向着山洞口徐徐走出的二人距离在无意间近了些,裳欢落取出滑稽面具摩挲了片刻,突然侧目看向替她所买的孤亦:“话说你以前和谁一起练过双蝶落心吗?”
孤亦脚步未停,微微挑眉:“问这个干什么。”
裳欢落赶忙将面具戴在娇容上掩盖心虚,佯装平常道:“没什么,好奇而已。就是想看看你这位大风流究竟有多少不为人知的桃红往事。”
孤亦却问心无愧:“这剑法是师姐传授给我的,可我并未与她一同修炼过。日后若真的仍然还有机会,或许我会和她再见最后一面。”
闻言裳欢落不可察觉的冷哼了一声,玉唇微撇又道:“这般念念不忘,看来你师姐很漂亮咯?”
“美若天仙。”
“叫什么?我有没有机会见见?”
孤亦停下脚步,十分奇怪的看了一眼玉拳紧握的裳欢落:“见她干什么?你又打不过。”
“呵呵。”
一言既出,裳欢落面具下的眼神似能杀人,剜着孤亦将玉齿咬得嘎吱响。
可始作俑者孤某人却抬手在鼻间挥了挥,皱眉疑惑道:“咦?空气中怎么有股味,你有没有闻到?”
裳宗主还以为是什么荒兽释放的毒瘴,慎重的浅嗅了一下却发现并无异味。
“什么味?我怎么没有闻到。”
哪知这却是孤亦在逗她:“你没闻到吗?附近酸唧唧的,好像有醋坛子被打翻了。”
比毒舌,孤亦似乎从未输过。
裳欢落终于被破了防,气的酥胸起伏不定走到他身边,抬手就是狠狠的一掐。
“对!没错!本宗就是吃醋了!你满意了吧!”
末了好不容易出气一顿后,才撇下他兀自向前走去,嘴中也是羞恼嘟囔道:“哼,死性不改的登徒子!”
孤亦无奈苦笑,跟着她继续向洞口走去。
瘴气山脉中仍然在下着毛毛细雨,四下山林略显寂静,可在这份静谧下藏着多少阴险无人可知。

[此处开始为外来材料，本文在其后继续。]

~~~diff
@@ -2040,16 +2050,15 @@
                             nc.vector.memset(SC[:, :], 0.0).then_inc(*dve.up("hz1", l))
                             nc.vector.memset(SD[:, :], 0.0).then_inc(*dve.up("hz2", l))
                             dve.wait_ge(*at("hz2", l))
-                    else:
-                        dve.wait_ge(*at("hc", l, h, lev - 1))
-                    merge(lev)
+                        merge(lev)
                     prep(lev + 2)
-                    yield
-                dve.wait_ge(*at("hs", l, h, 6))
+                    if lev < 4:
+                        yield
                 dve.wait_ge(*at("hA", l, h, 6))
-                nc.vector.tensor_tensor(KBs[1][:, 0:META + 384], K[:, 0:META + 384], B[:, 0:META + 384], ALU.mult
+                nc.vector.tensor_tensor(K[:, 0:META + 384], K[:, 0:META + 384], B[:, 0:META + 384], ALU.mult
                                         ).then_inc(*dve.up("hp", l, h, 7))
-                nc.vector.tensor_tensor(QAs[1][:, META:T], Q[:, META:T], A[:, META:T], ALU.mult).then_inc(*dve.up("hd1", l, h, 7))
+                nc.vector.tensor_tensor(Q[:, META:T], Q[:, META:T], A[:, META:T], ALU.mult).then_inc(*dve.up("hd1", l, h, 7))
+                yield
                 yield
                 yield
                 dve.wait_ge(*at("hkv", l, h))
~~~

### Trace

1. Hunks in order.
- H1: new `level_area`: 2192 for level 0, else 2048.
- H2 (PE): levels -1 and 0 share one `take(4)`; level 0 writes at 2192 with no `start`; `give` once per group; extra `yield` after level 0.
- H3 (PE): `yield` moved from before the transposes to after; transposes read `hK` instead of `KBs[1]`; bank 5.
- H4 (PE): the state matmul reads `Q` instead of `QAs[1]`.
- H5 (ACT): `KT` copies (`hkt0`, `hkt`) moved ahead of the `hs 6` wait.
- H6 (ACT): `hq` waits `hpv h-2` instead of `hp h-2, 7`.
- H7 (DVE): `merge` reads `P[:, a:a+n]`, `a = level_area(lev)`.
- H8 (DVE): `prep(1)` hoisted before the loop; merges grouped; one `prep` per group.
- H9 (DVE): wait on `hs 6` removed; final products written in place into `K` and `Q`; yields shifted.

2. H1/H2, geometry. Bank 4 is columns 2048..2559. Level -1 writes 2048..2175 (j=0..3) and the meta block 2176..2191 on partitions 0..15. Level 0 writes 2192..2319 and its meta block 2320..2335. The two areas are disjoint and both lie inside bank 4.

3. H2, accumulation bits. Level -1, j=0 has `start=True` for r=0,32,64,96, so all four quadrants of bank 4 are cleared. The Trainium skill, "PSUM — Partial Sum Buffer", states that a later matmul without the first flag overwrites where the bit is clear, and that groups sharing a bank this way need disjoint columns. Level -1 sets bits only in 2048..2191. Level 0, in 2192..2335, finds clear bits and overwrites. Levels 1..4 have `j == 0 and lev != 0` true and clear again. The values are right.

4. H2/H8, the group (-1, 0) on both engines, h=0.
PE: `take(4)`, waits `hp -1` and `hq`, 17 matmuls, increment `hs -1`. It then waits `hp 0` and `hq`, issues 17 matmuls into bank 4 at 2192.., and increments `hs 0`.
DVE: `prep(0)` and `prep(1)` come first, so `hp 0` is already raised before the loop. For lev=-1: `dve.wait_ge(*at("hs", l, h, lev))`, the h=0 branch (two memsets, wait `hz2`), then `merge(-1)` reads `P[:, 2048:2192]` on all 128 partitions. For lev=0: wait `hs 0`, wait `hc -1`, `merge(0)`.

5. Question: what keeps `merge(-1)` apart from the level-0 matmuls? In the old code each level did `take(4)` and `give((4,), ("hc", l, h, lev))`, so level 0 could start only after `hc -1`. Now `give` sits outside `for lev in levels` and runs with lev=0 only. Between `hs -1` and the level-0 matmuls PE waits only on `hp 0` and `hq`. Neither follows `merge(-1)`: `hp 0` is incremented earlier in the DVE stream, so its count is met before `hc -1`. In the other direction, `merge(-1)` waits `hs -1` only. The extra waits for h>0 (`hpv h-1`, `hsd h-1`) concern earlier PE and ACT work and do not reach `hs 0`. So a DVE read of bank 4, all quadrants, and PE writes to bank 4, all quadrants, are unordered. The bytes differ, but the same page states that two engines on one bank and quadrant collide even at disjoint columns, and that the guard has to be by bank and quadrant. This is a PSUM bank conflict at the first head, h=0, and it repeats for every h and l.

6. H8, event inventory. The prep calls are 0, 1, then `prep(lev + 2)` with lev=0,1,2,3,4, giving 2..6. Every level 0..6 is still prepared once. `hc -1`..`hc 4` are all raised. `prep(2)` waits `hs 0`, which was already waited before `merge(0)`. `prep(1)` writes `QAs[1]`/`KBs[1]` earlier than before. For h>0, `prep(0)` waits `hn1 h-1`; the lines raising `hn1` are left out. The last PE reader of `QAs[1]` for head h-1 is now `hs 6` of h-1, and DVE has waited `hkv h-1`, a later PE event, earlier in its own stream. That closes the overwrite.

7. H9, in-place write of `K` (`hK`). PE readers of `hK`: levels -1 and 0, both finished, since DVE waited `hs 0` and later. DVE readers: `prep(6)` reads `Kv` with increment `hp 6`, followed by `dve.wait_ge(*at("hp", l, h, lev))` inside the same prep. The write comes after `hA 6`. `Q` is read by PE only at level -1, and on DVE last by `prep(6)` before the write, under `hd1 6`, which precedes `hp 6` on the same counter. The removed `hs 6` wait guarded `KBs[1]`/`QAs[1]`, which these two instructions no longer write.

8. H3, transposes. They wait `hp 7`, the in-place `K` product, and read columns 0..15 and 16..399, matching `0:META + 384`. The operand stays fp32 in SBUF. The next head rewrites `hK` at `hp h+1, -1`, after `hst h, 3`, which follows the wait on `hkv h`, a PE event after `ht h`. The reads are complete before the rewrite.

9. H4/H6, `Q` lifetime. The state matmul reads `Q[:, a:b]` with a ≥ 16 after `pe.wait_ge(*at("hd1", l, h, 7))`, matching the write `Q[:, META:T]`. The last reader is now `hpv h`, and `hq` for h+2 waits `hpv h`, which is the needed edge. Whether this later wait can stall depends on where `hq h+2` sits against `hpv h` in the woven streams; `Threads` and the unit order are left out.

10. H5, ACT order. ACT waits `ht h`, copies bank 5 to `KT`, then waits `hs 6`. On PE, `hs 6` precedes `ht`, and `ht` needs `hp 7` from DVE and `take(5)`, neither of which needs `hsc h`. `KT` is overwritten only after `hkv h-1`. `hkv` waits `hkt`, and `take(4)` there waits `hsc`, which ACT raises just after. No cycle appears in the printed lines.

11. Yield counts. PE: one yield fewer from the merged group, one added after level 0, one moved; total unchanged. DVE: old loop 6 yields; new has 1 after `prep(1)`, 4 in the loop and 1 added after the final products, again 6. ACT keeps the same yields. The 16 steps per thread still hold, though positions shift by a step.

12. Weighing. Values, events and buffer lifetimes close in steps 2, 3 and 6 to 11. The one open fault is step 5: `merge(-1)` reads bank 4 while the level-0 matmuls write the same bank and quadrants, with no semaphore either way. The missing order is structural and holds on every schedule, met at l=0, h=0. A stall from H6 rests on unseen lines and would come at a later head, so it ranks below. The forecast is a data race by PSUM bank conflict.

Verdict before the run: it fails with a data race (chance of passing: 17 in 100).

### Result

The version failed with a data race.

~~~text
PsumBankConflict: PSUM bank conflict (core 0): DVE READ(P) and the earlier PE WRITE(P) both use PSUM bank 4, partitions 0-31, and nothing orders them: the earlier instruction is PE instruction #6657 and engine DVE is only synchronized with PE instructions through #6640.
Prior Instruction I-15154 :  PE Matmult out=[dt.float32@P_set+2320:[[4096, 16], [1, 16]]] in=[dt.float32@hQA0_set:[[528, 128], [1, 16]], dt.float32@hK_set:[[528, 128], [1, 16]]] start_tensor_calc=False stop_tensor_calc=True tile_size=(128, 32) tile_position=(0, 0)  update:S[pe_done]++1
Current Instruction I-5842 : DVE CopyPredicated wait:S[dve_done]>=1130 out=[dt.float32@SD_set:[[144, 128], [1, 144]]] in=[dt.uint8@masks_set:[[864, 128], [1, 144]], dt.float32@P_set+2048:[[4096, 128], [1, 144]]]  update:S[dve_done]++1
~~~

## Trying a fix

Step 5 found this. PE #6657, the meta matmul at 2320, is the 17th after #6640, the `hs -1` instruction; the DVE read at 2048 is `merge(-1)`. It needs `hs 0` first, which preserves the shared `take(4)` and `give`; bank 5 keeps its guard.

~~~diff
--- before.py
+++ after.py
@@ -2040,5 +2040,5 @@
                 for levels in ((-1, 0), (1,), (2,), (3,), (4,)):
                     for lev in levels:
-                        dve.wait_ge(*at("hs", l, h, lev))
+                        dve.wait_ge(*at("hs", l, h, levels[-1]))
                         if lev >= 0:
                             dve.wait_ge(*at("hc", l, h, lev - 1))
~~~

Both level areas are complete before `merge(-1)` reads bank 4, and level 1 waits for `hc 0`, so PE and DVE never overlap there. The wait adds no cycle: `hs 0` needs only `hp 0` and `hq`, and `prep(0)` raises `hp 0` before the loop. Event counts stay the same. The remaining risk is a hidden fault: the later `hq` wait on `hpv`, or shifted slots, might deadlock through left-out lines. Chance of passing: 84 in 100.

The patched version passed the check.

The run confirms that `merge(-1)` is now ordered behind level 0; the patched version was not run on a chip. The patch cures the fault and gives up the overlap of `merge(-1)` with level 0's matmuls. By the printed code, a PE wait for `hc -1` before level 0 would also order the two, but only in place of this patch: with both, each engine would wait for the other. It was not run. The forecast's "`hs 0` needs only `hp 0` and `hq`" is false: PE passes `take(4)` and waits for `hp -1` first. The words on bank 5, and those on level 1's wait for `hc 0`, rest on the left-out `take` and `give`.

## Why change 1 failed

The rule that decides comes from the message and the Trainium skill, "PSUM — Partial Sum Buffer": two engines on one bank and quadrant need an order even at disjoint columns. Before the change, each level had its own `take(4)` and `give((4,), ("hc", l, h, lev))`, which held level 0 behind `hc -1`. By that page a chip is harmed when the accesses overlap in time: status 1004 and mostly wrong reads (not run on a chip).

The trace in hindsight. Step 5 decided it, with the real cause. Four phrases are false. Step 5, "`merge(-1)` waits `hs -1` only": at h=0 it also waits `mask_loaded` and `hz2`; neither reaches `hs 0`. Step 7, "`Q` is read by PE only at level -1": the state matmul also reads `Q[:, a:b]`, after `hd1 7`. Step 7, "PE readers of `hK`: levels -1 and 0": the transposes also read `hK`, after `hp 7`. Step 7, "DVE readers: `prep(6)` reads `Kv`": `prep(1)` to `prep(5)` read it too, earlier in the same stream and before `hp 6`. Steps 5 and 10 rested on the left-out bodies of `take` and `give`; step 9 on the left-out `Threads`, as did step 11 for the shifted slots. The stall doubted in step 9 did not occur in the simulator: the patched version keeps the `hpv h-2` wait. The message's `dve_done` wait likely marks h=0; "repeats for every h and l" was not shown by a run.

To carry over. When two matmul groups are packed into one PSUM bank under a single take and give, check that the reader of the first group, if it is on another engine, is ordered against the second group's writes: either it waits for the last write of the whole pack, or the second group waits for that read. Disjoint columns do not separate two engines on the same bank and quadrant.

裳欢落收起方才打闹神色,取出玉水长袖盯着远方轻声道:“如果这次我们能活着出去,你有没有什么想去的地方?”
“继续向前走,走到我需要走的终点。”
就见佳人亮剑一甩:“好,我陪着你。”
孤亦并未回话,只是缓缓拔出自己的佩剑与裳欢落齐肩而立,许久后才淡淡道:“我们走!”
山林之中的荒兽并不算多,且境界都在二三阶左右,扑上来后孤亦抬手随意就能将它们抹杀。
“按照计划向着西北方向一直穿行便是,直至最终冲出瘴气山脉。”
遇不到高阶荒兽自然最好,两人出手已是最小程度,自是不愿意引起过多荒兽的察觉。
孤亦和裳欢落配合默契,如不分彼此的绝世仙侣,一招一式根本无需多言,只靠简单的眼神就知彼此心中所想。
一日疾杀,二人很快就回到那只碧月蛇落下的深谷之渊,再往前走就要踏入荒兽的核心区域,四阶五阶荒兽比比皆是,只要遇上一只被不幸纠缠住,那么其它就近荒兽就会像疯了一般涌上来,最后形成颇为棘手的兽潮。
就在孤亦刚要起步离开时,却本能感受到谷下有什么正在令他心悸的东西在酝酿,可眼下他着急离开自然不能查明心中所想,所以在深深注视了一眼后又随着裳欢落继续向山脉外继续行去。
可世事总有意外出现,又过半日的潜行后,在踏上深谷来到核心区域边缘时,无数荒兽却像是提前知晓退路般挡在了前方,为首一只金翅巨蝶正在将不愿归顺于它的荒兽噬杀。
看着眼前突发情况孤亦皱眉轻声道:“五阶巅峰荒兽与那百针银峰被杀后,这千蛊金蝶倒成了瘴气山脉新的兽王,偏偏又正好挡在了我们的必经之路上。”
裳欢落不由着急:“那怎么办?再去寻其它路不知何时,风险实在太大。”
孤亦思索片刻回答:“它将唯一出口堵住,想要偷偷溜过去显然不太可能,只能将它率先斩杀,说不准兽群会无首自乱。”
闻言裳欢落点头,跟随着孤亦准备伺机而动。
二人静候等待机会,就在某一时刻孤亦突然化作黑光向着千蛊金蝶闪身刺去,裳欢落同样心领神会的配合着将他身边的荒兽一一斩杀。